At the moment, we can point out three different technical support levels that vary in respect of the project’s complexity, stakeholder’s needs, and the client’s business maturity: 

Level 1. Service desk

Under the service desk tier, the development team ensures: 

  • Processing of incidents and requests 
  • Dealing with common, typical, and previously documented issues
  • Escalating issues
  • Collecting statistics

Level 2. Issues/problem management

The second level of technical support empowers developers with more responsibilities:

  • Resolving of non-standard issues 
  • Analyzing root causes 
  • Providing workarounds and quick fixes to minimize business interruptions
  • Resolving high severity and urgent incidents

Level 3. Product development

Under the third level of technical support, almost every tech vendor provide a dedicated team that deals with

  • Developing permanent solutions to issues from rare curing
  • Releasing and deploying management to align system changes with changing business needs

3. Models of cooperation 

The model of cooperation determines the number of responsibilities a development team faces when building a project. There are three fundamental cooperation models – Managed Services, the Dedicated team, and the Extended team. Let’s explain them one by one. 

Managed Services is a cooperation model under which the team operates all product development processes. At the same time, you get the freedom and time to develop your business. This engagement model works best to build complex products, such as web or mobile applications, from scratch and provides technical support services. 

The team’s composition that works under this model may include application developers and quality assurance specialists and a product manager, UI/UX Designer, Business or System Analyst, and other team members depending on your project’s needs. 

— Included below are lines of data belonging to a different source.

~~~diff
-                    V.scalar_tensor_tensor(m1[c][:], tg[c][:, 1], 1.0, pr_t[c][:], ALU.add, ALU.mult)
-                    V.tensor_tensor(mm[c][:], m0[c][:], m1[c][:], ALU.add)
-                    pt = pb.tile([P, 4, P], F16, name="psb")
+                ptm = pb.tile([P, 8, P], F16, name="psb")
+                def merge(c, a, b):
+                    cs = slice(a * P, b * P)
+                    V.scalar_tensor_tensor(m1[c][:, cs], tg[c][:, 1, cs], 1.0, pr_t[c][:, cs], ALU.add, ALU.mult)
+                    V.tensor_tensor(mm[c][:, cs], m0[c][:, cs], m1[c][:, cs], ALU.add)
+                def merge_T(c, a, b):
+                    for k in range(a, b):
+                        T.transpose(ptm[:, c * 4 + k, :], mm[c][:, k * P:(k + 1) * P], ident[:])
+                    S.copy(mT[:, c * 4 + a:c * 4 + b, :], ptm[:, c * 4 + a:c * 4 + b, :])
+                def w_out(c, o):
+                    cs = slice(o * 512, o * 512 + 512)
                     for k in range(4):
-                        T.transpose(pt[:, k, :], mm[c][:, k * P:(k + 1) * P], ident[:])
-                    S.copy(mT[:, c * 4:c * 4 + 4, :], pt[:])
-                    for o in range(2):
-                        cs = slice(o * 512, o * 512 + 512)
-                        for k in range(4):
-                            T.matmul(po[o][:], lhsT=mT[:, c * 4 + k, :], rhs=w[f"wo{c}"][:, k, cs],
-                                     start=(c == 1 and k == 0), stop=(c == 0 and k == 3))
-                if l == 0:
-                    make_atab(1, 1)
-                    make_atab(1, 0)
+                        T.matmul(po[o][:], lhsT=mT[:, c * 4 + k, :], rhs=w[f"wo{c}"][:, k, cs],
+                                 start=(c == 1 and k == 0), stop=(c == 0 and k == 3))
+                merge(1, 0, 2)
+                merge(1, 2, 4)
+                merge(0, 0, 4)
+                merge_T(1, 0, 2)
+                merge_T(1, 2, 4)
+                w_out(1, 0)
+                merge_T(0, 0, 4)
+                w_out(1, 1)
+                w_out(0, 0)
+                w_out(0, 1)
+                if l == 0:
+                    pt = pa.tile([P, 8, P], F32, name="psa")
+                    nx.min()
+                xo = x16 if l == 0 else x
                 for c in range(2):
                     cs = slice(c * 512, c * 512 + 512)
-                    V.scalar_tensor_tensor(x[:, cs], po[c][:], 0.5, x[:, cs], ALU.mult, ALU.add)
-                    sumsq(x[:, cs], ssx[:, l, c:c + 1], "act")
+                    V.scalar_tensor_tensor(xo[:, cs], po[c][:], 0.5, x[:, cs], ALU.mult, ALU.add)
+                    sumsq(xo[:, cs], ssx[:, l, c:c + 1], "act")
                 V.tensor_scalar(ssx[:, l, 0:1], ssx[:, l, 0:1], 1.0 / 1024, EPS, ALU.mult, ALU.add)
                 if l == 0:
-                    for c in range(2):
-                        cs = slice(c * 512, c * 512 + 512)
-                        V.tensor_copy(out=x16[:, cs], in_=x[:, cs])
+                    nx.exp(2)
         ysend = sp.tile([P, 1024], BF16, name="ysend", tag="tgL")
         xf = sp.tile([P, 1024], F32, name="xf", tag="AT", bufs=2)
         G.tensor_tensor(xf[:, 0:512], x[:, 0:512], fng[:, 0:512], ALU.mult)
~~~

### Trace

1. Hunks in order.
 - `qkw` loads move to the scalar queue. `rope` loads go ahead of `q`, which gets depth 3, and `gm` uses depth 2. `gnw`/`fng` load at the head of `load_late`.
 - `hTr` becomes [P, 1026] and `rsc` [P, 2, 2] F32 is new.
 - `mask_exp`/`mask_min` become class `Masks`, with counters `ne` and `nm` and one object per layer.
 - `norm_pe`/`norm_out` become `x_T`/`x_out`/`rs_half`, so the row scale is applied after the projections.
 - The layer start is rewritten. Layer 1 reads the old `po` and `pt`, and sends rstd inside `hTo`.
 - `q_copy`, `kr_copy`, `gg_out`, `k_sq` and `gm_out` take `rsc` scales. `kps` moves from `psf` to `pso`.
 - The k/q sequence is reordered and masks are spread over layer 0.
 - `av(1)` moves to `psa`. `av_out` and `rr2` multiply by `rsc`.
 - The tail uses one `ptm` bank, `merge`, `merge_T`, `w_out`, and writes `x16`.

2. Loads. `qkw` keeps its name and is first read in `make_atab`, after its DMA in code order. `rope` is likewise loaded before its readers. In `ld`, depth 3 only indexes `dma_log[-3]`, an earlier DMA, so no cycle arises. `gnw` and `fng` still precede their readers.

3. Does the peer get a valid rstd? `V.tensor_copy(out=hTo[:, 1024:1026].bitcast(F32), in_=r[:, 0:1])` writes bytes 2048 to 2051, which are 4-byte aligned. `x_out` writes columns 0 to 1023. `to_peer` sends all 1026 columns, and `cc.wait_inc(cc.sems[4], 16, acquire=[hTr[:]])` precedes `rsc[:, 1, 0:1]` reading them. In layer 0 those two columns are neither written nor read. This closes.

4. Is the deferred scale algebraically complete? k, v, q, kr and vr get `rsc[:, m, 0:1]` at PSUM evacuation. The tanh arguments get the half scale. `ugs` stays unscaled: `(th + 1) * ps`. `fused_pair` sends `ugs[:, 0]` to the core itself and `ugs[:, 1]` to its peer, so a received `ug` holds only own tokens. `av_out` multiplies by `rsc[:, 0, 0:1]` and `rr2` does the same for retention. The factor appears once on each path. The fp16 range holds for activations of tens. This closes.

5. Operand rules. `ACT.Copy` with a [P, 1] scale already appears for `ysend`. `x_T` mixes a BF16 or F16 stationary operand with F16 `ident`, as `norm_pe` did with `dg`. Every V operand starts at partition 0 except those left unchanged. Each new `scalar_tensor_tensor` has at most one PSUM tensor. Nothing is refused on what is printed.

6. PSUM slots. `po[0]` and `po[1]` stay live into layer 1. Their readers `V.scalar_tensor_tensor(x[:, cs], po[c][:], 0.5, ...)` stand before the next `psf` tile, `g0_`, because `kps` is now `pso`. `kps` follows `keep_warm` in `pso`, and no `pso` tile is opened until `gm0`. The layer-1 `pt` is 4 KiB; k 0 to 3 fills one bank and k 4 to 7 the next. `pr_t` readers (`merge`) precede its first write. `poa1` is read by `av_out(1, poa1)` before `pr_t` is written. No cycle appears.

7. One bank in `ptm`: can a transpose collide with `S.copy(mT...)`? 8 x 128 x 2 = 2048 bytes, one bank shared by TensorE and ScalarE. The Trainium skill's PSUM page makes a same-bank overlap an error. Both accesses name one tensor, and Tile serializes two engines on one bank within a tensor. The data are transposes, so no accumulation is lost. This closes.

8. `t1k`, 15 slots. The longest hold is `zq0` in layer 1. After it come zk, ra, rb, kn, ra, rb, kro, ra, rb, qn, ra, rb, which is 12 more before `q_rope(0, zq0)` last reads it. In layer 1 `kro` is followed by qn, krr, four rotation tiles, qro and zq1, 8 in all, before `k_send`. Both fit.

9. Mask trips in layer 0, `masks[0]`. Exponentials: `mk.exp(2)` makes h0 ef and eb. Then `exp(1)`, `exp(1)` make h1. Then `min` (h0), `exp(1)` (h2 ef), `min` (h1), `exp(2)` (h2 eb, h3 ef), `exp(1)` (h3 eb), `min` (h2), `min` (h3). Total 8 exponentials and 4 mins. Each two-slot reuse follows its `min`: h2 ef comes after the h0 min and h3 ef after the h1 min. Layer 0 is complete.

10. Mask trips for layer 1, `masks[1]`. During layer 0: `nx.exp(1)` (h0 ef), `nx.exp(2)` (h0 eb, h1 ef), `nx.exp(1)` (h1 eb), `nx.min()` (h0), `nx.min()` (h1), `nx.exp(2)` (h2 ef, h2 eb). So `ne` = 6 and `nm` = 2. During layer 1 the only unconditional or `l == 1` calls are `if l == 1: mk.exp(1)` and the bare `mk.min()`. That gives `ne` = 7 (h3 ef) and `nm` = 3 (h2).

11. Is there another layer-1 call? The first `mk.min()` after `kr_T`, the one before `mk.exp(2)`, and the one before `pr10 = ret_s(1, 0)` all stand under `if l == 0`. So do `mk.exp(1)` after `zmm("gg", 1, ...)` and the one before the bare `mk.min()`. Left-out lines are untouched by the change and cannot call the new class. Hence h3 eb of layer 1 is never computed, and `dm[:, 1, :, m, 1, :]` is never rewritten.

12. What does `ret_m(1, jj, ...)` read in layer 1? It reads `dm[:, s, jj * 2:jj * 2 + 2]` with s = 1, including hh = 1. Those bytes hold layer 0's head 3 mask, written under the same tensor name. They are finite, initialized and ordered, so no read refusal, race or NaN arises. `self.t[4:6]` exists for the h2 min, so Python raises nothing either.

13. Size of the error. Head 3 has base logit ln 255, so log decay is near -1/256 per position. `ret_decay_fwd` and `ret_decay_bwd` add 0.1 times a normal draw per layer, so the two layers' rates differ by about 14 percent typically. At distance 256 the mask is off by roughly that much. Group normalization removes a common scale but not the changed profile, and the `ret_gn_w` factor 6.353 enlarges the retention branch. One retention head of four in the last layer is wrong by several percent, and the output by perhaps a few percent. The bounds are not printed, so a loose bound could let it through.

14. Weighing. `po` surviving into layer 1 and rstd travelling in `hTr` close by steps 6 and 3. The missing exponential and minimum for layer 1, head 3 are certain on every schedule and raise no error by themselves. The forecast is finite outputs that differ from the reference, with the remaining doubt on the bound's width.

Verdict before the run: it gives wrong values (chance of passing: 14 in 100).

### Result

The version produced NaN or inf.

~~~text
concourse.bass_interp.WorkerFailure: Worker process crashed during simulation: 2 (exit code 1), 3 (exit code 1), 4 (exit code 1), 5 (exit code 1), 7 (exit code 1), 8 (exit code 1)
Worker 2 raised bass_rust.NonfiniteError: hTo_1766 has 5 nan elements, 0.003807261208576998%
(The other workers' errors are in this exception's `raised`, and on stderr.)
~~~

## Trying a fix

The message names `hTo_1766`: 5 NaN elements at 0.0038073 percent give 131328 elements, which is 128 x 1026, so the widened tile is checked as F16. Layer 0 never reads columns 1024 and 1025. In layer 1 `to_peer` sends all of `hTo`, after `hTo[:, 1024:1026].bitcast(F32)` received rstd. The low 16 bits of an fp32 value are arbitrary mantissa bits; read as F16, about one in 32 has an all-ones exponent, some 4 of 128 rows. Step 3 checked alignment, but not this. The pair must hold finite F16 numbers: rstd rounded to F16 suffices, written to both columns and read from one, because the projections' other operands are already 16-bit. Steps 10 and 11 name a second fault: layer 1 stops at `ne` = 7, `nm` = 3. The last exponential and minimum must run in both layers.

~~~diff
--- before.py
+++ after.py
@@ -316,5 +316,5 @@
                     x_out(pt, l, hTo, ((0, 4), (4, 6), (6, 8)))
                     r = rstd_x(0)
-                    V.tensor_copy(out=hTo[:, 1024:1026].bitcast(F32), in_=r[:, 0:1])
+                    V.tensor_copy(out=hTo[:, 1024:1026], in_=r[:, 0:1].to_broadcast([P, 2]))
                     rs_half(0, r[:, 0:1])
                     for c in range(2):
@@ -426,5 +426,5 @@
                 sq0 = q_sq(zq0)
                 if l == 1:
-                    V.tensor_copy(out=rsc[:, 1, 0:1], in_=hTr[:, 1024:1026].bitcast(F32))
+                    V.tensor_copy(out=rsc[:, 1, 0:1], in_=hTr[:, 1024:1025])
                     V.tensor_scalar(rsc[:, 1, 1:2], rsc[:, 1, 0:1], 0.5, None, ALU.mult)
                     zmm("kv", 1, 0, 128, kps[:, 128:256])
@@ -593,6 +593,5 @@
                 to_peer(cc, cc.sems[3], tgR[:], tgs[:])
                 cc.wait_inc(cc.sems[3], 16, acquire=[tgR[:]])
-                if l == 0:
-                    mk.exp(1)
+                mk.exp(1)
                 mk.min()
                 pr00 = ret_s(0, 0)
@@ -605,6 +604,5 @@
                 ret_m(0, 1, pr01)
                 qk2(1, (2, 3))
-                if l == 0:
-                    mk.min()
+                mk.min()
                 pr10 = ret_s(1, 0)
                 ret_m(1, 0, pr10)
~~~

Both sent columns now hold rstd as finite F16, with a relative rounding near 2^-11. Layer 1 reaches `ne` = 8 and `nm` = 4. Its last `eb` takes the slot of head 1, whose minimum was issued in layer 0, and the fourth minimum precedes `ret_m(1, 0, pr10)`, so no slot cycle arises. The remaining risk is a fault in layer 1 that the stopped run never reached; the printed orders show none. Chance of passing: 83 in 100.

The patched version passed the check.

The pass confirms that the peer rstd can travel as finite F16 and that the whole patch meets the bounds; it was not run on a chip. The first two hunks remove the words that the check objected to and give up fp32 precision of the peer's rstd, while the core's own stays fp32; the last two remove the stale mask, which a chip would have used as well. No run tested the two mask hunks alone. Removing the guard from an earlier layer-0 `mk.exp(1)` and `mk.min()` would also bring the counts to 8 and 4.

The dedicated team model means the development team shares responsibilities with you. You can work under this model for outsourcing business functions such as development and quality assurance to empower your existing development team with our narrowed domain specialists. 

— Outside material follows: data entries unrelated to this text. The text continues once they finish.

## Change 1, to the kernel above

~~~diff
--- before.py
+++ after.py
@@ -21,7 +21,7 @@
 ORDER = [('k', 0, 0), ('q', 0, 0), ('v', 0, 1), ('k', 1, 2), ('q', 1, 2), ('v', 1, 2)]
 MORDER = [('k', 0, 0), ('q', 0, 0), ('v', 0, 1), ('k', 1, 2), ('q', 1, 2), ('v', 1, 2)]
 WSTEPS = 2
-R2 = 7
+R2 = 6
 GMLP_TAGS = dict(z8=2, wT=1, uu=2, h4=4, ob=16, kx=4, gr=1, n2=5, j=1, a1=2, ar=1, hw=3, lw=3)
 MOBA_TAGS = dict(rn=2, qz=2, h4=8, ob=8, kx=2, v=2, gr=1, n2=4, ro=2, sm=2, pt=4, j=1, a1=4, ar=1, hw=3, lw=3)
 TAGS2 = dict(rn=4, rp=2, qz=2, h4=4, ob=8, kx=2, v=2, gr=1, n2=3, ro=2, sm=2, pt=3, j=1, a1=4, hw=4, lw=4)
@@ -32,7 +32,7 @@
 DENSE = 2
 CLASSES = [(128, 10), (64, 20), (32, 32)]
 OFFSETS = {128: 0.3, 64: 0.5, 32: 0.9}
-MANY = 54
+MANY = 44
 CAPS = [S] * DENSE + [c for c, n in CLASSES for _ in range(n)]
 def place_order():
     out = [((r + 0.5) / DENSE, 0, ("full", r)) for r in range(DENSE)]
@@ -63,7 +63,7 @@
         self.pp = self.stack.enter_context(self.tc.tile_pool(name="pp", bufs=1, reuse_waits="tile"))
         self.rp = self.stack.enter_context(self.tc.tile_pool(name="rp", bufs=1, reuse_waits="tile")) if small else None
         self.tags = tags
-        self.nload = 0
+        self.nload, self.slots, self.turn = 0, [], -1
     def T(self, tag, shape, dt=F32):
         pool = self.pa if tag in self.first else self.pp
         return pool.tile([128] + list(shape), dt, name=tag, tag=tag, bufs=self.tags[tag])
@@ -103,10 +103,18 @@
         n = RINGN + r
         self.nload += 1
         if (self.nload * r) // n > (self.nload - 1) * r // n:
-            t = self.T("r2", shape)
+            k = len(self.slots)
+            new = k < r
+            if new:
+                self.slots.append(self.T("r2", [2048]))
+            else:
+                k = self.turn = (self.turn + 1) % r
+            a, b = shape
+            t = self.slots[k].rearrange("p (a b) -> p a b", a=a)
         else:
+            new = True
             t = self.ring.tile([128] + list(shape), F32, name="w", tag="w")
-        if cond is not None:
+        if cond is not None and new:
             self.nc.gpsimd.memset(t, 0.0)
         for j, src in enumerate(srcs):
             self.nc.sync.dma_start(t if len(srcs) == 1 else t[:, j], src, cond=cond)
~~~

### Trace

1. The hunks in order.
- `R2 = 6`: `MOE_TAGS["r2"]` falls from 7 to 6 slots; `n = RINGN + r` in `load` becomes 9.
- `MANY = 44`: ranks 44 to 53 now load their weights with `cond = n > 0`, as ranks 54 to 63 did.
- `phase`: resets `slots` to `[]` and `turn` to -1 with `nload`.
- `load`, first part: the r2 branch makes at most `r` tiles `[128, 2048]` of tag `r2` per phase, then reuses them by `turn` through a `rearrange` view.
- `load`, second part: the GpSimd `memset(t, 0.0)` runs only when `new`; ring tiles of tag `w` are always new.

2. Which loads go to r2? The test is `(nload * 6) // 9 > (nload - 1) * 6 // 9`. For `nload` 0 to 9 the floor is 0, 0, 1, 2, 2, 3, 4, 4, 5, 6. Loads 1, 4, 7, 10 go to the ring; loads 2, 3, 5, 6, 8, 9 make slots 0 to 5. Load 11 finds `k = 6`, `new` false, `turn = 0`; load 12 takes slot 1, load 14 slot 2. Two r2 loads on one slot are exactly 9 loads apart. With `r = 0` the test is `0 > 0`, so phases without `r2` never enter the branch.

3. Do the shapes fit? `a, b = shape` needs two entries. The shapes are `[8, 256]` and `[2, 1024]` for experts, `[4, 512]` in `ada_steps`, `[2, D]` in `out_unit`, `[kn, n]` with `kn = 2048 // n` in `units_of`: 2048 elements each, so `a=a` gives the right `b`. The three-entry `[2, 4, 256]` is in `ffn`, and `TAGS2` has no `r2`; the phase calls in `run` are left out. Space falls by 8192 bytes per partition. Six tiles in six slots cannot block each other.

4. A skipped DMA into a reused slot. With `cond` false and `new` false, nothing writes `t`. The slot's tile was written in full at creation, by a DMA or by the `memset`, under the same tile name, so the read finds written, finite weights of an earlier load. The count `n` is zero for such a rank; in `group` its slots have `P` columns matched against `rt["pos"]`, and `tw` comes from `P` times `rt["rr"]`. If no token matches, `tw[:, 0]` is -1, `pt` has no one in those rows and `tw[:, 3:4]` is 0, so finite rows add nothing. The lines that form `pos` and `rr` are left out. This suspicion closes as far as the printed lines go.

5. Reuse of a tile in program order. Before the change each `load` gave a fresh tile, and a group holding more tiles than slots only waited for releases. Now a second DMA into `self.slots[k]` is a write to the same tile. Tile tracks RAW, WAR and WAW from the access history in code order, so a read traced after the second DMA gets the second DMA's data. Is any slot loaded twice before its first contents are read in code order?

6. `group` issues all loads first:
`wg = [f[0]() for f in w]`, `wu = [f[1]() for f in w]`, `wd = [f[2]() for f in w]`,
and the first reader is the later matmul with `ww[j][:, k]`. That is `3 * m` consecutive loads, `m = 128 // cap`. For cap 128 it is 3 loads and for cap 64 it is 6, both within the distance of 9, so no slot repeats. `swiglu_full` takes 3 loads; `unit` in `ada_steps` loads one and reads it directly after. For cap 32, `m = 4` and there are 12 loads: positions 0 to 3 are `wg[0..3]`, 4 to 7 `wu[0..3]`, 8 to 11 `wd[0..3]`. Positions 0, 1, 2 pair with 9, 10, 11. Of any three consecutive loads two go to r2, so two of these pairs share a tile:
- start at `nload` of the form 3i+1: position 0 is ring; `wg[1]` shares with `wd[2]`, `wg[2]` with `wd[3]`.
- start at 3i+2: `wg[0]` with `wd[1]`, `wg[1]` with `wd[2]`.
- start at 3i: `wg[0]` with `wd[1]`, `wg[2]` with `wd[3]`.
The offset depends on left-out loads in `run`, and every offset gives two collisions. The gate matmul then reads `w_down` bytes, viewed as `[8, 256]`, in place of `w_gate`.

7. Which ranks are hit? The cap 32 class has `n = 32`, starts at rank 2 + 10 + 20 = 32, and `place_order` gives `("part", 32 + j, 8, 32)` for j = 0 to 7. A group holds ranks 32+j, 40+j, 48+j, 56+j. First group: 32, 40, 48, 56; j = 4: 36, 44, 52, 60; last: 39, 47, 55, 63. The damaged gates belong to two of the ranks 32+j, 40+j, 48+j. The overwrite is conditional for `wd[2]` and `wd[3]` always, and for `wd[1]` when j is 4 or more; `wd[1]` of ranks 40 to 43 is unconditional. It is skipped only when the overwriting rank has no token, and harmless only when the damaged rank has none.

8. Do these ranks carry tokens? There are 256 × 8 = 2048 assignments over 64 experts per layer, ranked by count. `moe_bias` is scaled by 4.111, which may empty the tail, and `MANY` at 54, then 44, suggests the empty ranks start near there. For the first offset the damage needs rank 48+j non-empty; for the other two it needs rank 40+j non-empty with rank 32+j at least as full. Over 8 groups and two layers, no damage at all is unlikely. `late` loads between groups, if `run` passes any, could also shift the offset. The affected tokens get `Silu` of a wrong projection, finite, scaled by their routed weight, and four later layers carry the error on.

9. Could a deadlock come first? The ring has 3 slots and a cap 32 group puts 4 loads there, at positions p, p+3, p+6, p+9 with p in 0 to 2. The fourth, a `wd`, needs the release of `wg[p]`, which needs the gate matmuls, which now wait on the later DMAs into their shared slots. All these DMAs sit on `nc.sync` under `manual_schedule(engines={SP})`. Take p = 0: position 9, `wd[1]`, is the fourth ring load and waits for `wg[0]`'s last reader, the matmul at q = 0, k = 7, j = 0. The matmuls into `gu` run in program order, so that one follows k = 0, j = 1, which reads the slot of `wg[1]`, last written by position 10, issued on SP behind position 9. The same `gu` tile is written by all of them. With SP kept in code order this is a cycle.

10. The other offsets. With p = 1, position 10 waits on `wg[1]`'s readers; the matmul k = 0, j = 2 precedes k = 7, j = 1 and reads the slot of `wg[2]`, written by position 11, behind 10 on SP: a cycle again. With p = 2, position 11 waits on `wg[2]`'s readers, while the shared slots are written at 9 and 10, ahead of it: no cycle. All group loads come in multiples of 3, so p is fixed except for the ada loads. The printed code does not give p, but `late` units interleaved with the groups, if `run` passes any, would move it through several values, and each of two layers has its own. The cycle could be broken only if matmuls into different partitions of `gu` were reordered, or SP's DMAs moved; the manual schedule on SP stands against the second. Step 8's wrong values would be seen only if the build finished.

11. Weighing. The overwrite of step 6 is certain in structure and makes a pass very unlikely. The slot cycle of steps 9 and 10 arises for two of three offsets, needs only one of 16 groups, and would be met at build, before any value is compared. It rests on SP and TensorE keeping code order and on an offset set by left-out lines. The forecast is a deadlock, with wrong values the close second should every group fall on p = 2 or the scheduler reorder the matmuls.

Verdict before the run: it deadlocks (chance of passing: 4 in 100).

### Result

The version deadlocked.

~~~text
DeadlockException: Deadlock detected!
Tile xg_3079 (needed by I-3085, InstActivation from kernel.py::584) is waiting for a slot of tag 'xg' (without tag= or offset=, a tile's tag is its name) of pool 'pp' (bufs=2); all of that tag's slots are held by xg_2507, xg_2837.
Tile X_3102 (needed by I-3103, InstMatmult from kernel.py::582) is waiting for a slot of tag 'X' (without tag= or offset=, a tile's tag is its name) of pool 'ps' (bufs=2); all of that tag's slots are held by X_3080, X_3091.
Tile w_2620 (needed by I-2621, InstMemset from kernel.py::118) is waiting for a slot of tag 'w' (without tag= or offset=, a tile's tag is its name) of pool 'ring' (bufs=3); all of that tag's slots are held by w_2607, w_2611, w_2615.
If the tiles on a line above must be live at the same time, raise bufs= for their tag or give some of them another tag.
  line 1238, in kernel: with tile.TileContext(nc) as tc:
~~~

The team composition of the dedicated team model includes developers, quality assurance managers, and a dedicated Project Manager who is taking care of the Software Development Life Cycle (SDLC) Methodology and process. The Project Manager also facilitates the integration of the dedicated team with other teams on your side and third parties.

The extended team is a cooperation model under which you as a client manage all the project development processes. The comprehensive team model is popular among businesses that want to extend existing software development teams with extra professionals while avoiding finding in-house candidates and hiring costs. 

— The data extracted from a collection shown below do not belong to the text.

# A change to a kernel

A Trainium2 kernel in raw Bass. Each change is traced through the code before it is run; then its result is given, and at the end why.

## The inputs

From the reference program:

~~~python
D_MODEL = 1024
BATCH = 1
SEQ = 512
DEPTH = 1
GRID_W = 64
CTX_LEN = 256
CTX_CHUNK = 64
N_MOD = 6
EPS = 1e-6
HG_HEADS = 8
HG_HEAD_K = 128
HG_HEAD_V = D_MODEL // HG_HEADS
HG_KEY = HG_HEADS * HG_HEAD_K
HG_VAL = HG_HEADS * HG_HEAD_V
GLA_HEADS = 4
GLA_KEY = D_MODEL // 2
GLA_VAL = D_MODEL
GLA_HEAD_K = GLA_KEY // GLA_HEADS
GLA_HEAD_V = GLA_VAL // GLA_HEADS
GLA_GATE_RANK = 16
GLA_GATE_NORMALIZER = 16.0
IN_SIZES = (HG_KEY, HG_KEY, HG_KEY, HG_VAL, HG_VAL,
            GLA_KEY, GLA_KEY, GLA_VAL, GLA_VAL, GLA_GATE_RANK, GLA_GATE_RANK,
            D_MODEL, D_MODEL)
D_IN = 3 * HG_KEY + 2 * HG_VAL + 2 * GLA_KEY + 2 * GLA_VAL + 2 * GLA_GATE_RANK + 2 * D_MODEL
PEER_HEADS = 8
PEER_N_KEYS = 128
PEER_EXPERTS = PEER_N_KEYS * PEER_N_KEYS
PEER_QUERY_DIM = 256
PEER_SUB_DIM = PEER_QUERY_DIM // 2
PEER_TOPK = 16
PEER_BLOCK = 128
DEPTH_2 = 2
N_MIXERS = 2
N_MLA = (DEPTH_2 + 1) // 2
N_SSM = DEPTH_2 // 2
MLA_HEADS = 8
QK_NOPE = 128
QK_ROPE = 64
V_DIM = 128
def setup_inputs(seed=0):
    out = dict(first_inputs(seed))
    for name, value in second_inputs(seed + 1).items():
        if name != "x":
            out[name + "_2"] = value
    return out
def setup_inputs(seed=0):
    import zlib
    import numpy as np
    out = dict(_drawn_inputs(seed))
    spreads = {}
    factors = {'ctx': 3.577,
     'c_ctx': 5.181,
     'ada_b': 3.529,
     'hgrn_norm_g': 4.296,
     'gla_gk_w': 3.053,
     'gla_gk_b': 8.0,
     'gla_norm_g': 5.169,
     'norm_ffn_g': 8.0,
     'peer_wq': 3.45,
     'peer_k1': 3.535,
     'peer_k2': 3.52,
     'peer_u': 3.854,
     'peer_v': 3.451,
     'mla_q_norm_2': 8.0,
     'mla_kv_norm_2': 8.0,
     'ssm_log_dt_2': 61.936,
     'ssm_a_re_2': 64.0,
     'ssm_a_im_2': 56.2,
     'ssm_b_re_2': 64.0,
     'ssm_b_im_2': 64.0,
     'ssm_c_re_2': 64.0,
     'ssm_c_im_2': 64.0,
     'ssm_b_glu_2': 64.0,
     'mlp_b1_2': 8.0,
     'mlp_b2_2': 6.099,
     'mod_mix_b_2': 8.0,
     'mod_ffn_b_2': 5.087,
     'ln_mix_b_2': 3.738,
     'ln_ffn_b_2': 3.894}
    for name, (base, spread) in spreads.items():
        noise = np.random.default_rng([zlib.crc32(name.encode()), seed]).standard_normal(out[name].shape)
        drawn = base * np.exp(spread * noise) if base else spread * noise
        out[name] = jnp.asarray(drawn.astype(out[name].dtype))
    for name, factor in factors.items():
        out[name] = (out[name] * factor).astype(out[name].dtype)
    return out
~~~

To make the extended team model work, you need to have established project management processes. Our Extended Team will inherit your existing structure and report directly to you or your project manager.

4. Project Management for Software Development Tips

Six central values that differentiate a trusted tech partner from bad ones:

Happiness as KPI. We focus on things that matter. We know how to take care of your business’s problems and turn them into solutions. 

Result-Oriented. We value your business the most. We are willing to help you with directions that yield great value where time is everything and doubts are detrimental. 

Narrow Expertise. We understand the balance between the industry’s best practices and adjusting to opportunities when they come knocking on the door.

Verified Seniority. We manage each team member’s qualifications, apply the Competence matrix, and create a Personal Development Plan to grow in-house professionals. 

Standardized Onboarding. We apply an Onboarding Plan to shorten the project onboarding process, so new team members are integrated into the project quickly and efficiently.

Project Health Check. We ensure that the project goes right by applying Project Health Check best practices to compare project characteristics and qualities with industry standards.